TASK TO CARRY OUT =>
Among the entries, find each line that includes the string "driven" and list it.

::: RECORDS PROVIDED :::

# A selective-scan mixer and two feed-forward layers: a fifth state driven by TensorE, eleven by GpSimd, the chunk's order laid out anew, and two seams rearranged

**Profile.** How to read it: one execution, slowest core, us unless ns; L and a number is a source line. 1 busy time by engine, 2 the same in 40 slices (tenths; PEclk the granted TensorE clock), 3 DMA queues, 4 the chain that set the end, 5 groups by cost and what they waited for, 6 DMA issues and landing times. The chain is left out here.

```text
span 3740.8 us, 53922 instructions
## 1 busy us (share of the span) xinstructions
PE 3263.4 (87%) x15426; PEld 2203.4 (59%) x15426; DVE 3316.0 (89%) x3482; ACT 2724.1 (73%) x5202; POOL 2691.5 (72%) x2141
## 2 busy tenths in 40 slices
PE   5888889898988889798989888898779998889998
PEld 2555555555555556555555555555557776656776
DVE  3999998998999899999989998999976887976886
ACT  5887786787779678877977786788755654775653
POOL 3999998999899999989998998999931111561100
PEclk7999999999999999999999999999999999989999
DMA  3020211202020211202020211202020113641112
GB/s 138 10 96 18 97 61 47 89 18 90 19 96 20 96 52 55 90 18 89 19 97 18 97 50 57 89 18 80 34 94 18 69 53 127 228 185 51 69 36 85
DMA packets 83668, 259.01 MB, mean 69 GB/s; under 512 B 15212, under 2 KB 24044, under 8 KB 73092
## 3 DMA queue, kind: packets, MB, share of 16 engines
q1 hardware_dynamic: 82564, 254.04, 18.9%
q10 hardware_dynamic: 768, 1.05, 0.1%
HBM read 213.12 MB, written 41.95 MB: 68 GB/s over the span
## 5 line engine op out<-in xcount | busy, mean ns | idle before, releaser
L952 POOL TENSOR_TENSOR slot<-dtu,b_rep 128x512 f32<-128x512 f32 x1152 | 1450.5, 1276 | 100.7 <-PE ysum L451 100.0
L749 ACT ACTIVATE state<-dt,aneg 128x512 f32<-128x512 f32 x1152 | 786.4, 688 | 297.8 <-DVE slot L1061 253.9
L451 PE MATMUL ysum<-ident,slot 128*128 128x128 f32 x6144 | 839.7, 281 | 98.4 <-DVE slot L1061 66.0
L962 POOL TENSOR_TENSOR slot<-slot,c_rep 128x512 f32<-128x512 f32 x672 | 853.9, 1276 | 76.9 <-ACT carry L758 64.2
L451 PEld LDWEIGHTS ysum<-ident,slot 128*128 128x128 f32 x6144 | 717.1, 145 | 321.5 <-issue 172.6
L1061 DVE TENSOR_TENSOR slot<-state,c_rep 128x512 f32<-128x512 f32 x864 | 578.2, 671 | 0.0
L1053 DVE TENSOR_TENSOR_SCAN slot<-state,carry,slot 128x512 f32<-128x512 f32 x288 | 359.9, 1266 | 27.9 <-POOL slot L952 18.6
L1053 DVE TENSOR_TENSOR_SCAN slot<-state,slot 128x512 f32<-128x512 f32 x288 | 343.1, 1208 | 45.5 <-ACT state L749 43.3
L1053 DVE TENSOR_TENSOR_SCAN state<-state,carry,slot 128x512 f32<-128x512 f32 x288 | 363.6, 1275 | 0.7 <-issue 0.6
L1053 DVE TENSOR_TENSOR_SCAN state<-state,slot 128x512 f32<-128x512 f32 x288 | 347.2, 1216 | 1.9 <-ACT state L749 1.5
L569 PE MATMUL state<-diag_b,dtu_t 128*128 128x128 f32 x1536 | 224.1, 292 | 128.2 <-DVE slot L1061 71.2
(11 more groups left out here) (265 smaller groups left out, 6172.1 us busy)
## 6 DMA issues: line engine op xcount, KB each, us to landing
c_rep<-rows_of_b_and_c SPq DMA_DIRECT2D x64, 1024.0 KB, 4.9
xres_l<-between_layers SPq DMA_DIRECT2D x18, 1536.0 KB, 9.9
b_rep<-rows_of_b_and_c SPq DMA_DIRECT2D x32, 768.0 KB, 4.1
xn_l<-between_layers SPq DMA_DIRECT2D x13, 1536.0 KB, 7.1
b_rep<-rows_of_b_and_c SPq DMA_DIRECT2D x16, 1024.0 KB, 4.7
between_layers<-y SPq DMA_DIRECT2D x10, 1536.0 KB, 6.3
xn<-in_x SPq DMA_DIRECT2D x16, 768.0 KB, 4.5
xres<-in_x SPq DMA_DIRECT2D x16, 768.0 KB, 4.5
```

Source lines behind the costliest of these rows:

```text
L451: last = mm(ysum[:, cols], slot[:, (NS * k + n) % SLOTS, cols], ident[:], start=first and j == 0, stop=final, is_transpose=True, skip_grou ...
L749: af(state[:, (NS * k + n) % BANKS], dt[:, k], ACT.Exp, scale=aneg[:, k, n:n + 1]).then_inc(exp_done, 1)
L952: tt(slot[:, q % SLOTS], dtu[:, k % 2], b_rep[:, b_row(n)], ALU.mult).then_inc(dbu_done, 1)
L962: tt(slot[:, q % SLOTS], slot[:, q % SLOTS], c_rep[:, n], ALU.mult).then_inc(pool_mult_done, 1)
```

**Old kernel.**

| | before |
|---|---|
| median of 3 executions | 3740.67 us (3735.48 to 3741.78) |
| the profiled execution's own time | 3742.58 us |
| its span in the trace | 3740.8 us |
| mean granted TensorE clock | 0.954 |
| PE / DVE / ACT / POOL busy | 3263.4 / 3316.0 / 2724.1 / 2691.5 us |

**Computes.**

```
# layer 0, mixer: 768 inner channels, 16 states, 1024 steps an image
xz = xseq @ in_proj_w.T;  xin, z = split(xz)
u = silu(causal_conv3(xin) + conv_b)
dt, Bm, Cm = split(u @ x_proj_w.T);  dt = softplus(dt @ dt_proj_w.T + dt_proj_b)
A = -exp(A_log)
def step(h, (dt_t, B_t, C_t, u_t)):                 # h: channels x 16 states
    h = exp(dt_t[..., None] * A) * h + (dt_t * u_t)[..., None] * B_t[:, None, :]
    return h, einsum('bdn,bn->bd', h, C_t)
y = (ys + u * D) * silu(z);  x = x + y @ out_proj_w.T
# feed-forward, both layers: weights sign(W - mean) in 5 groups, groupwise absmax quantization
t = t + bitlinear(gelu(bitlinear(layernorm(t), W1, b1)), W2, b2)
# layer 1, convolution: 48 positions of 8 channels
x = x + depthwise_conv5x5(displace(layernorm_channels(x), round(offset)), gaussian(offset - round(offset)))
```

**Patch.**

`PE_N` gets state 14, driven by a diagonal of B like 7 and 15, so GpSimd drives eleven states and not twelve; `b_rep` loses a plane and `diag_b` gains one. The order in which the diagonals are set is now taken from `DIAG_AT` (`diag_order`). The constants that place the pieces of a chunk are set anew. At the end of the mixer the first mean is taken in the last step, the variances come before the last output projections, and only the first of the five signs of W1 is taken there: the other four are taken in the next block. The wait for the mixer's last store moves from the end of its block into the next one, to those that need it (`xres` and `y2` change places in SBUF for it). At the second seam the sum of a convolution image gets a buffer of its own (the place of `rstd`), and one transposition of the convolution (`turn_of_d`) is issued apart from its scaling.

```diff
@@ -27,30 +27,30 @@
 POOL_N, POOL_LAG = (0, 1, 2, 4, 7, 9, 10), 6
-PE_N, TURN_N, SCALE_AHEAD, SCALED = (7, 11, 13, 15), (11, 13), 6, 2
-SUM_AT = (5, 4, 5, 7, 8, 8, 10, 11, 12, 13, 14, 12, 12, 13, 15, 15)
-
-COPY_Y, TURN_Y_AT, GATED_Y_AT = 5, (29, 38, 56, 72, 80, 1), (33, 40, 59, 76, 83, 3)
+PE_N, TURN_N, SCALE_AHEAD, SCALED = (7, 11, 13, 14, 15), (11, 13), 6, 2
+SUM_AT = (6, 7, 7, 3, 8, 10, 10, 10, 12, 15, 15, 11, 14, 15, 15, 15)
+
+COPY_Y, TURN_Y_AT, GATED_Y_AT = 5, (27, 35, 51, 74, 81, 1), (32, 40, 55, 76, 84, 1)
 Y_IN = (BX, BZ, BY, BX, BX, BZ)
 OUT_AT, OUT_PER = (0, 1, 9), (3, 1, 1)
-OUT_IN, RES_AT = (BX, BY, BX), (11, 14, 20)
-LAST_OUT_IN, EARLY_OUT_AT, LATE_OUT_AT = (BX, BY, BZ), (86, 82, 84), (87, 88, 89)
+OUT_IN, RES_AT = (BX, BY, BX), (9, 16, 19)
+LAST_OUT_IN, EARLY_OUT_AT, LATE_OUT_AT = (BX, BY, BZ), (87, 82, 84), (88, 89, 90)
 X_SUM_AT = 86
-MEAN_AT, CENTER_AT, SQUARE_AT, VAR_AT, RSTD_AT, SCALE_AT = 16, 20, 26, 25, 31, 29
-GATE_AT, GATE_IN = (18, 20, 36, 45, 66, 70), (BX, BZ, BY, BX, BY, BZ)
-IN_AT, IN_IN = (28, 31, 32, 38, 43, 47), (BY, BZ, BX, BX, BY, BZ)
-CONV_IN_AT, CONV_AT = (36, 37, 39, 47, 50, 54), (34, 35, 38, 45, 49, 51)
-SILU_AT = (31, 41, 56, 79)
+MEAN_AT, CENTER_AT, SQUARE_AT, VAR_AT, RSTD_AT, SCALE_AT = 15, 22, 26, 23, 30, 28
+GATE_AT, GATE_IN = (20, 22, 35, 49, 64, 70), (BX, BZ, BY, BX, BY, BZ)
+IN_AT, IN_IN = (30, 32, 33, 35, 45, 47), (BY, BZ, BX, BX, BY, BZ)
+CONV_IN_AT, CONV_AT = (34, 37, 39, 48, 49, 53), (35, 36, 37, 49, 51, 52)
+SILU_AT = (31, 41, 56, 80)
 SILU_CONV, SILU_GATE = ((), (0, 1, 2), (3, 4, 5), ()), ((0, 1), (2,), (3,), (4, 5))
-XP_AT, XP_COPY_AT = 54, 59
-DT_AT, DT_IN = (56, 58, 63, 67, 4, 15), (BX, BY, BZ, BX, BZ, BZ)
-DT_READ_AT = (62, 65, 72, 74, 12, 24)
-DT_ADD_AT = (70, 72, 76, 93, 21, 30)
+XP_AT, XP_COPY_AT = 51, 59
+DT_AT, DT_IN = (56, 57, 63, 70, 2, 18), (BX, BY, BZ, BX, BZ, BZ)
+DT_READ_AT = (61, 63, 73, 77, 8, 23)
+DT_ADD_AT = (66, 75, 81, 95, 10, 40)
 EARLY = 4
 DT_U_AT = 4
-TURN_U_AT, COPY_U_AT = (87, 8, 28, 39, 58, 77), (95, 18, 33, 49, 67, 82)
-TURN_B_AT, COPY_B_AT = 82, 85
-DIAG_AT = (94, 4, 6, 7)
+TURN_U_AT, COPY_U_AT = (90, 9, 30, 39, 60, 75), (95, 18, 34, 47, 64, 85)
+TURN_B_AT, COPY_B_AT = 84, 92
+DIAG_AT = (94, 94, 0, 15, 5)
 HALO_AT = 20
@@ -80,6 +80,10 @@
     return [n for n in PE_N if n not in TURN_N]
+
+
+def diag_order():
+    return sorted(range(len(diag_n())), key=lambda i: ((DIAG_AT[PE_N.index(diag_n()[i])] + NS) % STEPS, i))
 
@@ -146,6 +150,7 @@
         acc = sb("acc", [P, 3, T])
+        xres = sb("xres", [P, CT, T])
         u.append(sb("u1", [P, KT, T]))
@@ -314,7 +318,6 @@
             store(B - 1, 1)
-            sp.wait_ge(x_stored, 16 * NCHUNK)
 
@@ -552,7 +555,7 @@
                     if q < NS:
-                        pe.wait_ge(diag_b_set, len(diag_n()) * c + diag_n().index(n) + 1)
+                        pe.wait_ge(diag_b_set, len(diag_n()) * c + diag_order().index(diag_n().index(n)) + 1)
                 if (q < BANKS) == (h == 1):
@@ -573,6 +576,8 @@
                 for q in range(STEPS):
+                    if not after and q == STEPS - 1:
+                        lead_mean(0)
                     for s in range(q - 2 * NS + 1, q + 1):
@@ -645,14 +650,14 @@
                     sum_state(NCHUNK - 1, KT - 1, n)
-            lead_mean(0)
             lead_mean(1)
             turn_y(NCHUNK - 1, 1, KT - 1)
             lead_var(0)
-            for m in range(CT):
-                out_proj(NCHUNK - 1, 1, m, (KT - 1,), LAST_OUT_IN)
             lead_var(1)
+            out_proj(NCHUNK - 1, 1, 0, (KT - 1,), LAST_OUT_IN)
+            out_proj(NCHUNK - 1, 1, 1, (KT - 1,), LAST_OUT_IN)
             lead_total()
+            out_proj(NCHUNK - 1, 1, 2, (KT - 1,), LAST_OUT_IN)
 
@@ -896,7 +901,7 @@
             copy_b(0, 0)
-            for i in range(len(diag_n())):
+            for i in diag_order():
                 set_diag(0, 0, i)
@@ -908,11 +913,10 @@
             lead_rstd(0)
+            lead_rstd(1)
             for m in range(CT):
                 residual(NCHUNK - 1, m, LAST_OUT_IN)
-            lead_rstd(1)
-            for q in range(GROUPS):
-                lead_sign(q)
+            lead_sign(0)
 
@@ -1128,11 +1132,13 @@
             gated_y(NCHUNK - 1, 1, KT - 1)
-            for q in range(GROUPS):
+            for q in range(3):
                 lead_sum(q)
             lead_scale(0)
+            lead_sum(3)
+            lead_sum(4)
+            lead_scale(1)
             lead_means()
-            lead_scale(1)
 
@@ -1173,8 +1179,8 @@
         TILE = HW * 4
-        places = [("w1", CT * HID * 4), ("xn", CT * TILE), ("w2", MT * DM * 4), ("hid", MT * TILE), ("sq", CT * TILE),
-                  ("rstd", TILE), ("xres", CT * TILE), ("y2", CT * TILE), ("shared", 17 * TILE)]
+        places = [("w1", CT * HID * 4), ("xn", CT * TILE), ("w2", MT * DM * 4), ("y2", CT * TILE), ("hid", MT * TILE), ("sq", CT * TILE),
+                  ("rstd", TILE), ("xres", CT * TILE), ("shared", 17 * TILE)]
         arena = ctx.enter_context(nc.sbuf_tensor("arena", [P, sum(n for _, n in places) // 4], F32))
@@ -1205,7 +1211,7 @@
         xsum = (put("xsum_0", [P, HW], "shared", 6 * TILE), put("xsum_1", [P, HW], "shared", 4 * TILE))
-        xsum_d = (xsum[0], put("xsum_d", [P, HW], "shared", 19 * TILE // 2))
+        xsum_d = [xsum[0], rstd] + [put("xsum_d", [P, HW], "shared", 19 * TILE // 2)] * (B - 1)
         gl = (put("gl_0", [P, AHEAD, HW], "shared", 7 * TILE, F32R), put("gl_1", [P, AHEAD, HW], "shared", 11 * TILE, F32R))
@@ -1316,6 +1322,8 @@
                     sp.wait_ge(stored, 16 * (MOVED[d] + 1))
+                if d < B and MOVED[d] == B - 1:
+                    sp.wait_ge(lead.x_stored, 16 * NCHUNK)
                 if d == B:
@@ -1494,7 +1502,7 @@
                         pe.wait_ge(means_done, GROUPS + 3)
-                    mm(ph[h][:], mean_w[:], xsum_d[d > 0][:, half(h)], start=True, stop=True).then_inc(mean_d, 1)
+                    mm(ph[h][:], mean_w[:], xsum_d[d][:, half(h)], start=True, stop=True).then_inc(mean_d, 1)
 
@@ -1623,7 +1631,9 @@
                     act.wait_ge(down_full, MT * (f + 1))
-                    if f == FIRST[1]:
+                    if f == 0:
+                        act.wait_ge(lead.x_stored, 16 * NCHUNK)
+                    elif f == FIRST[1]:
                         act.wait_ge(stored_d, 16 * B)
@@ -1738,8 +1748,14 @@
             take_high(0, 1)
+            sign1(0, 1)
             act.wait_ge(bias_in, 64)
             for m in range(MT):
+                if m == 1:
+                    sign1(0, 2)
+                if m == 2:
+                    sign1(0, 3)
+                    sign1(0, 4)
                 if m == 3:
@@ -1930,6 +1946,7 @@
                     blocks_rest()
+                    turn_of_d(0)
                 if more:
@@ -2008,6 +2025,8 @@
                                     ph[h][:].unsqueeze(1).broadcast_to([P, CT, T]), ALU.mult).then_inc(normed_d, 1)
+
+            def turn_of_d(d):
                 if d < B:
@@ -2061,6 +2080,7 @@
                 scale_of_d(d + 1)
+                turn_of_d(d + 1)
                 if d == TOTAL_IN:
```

:::

ANSWER TO THE PROBLEM =>
# A selective-scan mixer and two feed-forward layers: a fifth state driven by TensorE, eleven by GpSimd, the chunk's order laid out anew, and two seams rearranged
`PE_N` gets state 14, driven by a diagonal of B like 7 and 15, so GpSimd drives eleven states and not twelve; `b_rep` loses a plane and `diag_b` gains one. The order in which the diagonals are set is now taken from `DIAG_AT` (`diag_order`). The constants that place the pieces of a chunk are set anew. At the end of the mixer the first mean is taken in the last step, the variances come before the last output projections, and only the first of the five signs of W1 is taken there: the other four are taken in the next block. The wait for the mixer's last store moves from the end of its block into the next one, to those that need it (`xres` and `y2` change places in SBUF for it). At the second seam the sum of a convolution image gets a buffer of its own (the place of `rstd`), and one transposition of the convolution (`turn_of_d`) is issued apart from its scaling.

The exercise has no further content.